Exercise goal:
Pull every line with the word "mean" out of the entries below.

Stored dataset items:
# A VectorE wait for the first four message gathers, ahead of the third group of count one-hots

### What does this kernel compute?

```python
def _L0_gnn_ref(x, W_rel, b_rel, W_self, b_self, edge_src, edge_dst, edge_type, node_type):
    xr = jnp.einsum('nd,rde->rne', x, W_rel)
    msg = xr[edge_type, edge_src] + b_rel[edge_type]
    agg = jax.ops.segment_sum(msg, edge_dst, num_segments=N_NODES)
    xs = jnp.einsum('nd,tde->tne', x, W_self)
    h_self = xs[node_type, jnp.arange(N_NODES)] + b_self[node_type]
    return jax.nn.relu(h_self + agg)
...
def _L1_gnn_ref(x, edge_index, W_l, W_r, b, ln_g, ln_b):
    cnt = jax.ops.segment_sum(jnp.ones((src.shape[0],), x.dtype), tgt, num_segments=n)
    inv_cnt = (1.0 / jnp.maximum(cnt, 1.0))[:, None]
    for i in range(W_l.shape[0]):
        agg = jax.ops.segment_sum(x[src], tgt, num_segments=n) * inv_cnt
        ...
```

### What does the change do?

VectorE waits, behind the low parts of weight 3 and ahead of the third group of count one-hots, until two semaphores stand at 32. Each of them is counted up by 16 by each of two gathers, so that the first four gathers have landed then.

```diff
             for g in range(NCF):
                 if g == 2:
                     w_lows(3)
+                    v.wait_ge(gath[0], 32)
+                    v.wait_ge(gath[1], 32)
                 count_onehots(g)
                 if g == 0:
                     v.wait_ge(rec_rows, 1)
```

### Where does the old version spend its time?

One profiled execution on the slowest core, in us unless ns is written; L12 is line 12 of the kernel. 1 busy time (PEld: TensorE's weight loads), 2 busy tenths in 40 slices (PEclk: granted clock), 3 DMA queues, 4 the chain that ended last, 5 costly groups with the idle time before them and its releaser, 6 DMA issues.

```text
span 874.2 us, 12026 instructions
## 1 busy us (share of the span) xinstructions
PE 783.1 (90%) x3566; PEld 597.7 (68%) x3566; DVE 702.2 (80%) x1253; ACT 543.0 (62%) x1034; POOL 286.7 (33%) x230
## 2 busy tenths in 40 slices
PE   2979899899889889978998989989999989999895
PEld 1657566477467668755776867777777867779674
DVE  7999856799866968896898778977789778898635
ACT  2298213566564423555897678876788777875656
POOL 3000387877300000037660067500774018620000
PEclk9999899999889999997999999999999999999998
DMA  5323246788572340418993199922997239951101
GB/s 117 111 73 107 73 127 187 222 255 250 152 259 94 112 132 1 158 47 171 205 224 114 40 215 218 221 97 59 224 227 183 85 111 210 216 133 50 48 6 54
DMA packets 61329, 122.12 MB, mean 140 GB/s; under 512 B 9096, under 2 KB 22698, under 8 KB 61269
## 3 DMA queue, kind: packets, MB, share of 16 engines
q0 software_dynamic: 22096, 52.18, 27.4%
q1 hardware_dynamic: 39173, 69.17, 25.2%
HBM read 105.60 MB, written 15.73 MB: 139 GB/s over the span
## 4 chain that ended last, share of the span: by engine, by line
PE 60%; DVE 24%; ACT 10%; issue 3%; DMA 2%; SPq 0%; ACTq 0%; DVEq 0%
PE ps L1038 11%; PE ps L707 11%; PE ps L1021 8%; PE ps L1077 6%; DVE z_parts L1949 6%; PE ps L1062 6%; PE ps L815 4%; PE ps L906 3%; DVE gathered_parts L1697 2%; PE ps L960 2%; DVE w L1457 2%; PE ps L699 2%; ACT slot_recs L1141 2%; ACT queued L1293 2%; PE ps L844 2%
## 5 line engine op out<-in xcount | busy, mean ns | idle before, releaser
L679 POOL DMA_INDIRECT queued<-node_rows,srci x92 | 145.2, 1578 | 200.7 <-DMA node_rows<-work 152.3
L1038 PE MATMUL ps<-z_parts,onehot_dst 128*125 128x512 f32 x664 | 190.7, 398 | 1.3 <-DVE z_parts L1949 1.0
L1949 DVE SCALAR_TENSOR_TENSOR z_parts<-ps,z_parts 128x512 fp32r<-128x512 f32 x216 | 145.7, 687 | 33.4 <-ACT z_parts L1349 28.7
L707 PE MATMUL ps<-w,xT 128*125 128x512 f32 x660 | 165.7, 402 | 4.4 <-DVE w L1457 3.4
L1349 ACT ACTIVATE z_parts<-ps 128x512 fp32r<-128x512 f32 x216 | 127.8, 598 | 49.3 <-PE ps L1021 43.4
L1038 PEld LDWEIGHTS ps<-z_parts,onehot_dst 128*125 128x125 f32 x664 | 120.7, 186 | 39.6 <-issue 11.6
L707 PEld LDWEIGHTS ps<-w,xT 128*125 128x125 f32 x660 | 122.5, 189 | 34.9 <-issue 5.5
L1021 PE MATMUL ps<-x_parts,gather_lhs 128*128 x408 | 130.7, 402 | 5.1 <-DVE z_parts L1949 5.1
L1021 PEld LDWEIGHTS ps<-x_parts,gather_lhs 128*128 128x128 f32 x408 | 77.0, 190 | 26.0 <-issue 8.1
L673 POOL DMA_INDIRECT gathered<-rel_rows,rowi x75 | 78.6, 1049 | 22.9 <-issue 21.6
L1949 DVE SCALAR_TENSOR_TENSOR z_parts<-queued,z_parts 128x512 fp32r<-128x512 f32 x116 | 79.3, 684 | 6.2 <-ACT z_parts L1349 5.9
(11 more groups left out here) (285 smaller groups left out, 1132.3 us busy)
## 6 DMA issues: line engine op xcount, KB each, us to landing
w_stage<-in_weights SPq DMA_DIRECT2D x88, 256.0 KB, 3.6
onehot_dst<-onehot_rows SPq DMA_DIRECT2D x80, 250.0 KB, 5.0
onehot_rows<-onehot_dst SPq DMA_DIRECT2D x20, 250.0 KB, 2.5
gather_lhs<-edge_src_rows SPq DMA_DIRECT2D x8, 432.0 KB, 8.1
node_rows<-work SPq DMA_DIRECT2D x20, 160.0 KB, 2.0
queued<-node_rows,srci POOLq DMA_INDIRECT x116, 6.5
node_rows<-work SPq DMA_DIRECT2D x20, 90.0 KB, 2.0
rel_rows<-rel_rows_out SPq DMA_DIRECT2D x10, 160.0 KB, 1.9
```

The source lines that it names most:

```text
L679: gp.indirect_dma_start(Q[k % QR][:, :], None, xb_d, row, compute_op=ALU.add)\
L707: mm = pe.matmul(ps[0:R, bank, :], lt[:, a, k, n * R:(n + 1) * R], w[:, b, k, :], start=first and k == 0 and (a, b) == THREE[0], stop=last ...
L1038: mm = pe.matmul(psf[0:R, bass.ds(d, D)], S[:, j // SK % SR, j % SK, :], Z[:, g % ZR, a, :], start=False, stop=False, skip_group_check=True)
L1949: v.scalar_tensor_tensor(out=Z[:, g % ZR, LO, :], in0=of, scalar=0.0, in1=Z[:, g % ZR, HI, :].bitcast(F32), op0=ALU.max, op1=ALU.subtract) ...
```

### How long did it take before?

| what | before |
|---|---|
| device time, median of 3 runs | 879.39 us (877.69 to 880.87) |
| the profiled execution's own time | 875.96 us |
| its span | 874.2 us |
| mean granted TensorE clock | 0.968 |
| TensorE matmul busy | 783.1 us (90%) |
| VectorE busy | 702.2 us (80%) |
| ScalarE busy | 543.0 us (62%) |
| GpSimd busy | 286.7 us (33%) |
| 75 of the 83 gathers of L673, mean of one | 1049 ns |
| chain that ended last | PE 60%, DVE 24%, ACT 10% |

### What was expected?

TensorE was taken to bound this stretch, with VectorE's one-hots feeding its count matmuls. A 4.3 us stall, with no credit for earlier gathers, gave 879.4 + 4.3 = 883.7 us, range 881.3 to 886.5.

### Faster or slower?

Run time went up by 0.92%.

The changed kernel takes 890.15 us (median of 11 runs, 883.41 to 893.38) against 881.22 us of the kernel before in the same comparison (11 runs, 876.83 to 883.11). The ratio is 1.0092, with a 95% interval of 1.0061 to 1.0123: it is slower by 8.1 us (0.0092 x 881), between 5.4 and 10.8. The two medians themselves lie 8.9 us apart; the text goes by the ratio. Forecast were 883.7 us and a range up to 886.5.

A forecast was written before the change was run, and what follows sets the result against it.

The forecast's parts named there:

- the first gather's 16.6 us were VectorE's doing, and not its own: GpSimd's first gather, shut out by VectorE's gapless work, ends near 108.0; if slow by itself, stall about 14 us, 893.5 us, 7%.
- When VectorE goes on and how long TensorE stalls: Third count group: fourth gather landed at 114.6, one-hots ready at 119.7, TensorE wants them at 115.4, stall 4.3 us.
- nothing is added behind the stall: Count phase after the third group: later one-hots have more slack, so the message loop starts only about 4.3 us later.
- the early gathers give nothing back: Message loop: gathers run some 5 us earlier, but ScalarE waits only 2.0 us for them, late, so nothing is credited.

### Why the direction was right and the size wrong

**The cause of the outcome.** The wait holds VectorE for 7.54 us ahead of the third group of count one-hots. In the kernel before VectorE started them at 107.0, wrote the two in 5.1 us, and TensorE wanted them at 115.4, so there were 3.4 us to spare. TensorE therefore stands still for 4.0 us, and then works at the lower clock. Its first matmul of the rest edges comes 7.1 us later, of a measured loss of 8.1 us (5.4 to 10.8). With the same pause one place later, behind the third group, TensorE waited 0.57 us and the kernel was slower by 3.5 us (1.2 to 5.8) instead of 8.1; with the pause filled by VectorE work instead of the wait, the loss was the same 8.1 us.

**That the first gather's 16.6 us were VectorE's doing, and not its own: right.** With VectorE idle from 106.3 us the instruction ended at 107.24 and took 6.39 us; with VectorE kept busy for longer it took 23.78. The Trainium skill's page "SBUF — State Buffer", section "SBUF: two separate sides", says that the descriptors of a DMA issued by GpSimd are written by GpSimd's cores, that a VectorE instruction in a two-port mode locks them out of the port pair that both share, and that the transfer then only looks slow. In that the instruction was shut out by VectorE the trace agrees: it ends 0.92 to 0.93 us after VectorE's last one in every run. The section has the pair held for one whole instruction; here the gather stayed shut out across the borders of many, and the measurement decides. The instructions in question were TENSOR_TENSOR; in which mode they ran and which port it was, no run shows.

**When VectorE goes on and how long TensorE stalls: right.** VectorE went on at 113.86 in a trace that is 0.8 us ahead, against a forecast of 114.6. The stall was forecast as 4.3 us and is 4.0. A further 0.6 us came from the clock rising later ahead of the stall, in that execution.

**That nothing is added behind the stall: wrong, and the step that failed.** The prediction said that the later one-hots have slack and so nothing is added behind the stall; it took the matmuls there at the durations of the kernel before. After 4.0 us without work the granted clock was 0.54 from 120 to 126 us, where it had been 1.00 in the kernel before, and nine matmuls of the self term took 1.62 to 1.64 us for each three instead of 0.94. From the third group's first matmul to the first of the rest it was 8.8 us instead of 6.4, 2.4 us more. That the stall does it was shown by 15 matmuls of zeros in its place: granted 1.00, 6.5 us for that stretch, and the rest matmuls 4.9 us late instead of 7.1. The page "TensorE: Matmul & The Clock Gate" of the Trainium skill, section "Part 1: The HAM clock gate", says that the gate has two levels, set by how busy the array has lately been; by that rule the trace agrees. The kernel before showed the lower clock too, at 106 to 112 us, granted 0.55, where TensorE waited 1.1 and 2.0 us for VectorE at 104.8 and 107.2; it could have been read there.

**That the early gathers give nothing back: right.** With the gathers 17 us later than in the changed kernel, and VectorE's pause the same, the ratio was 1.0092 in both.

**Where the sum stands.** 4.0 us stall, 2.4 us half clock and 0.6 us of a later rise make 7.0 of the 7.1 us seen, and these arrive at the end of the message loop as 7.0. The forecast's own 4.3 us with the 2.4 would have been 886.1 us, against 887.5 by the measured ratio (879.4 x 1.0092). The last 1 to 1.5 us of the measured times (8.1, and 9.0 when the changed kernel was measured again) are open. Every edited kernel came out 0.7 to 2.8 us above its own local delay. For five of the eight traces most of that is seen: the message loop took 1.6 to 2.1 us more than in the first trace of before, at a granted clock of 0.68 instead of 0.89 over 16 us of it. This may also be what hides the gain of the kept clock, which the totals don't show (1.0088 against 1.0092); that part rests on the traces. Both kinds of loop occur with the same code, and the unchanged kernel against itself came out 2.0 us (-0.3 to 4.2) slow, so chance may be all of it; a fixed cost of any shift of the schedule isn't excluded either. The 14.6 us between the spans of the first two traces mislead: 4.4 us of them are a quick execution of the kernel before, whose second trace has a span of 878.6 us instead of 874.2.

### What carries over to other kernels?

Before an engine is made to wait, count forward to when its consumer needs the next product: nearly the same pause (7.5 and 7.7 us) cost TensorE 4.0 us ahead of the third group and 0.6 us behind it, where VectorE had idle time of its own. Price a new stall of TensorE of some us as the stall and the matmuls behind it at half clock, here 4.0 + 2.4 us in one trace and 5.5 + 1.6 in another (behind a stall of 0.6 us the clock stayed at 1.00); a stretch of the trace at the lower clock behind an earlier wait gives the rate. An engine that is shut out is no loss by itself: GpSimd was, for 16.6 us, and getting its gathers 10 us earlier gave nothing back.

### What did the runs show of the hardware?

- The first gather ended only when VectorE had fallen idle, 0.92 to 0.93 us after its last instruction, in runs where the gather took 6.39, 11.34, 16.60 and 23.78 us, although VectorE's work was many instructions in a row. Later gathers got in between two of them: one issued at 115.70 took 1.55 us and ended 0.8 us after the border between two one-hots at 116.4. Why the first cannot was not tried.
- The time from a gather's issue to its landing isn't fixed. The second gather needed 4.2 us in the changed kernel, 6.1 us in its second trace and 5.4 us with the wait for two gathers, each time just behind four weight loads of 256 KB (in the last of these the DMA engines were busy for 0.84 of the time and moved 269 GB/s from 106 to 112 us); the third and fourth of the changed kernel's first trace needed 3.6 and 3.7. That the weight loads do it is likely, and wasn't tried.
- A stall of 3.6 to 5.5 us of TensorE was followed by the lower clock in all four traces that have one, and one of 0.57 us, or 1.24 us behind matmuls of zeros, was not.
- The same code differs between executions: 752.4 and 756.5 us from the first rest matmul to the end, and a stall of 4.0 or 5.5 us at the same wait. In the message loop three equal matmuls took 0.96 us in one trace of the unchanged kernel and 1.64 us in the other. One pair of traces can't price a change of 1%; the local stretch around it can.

Answer box:
DMA packets 61329, 122.12 MB, mean 140 GB/s; under 512 B 9096, under 2 KB 22698, under 8 KB 61269
## 5 line engine op out<-in xcount | busy, mean ns | idle before, releaser
| mean granted TensorE clock | 0.968 |
| 75 of the 83 gathers of L673, mean of one | 1049 ns |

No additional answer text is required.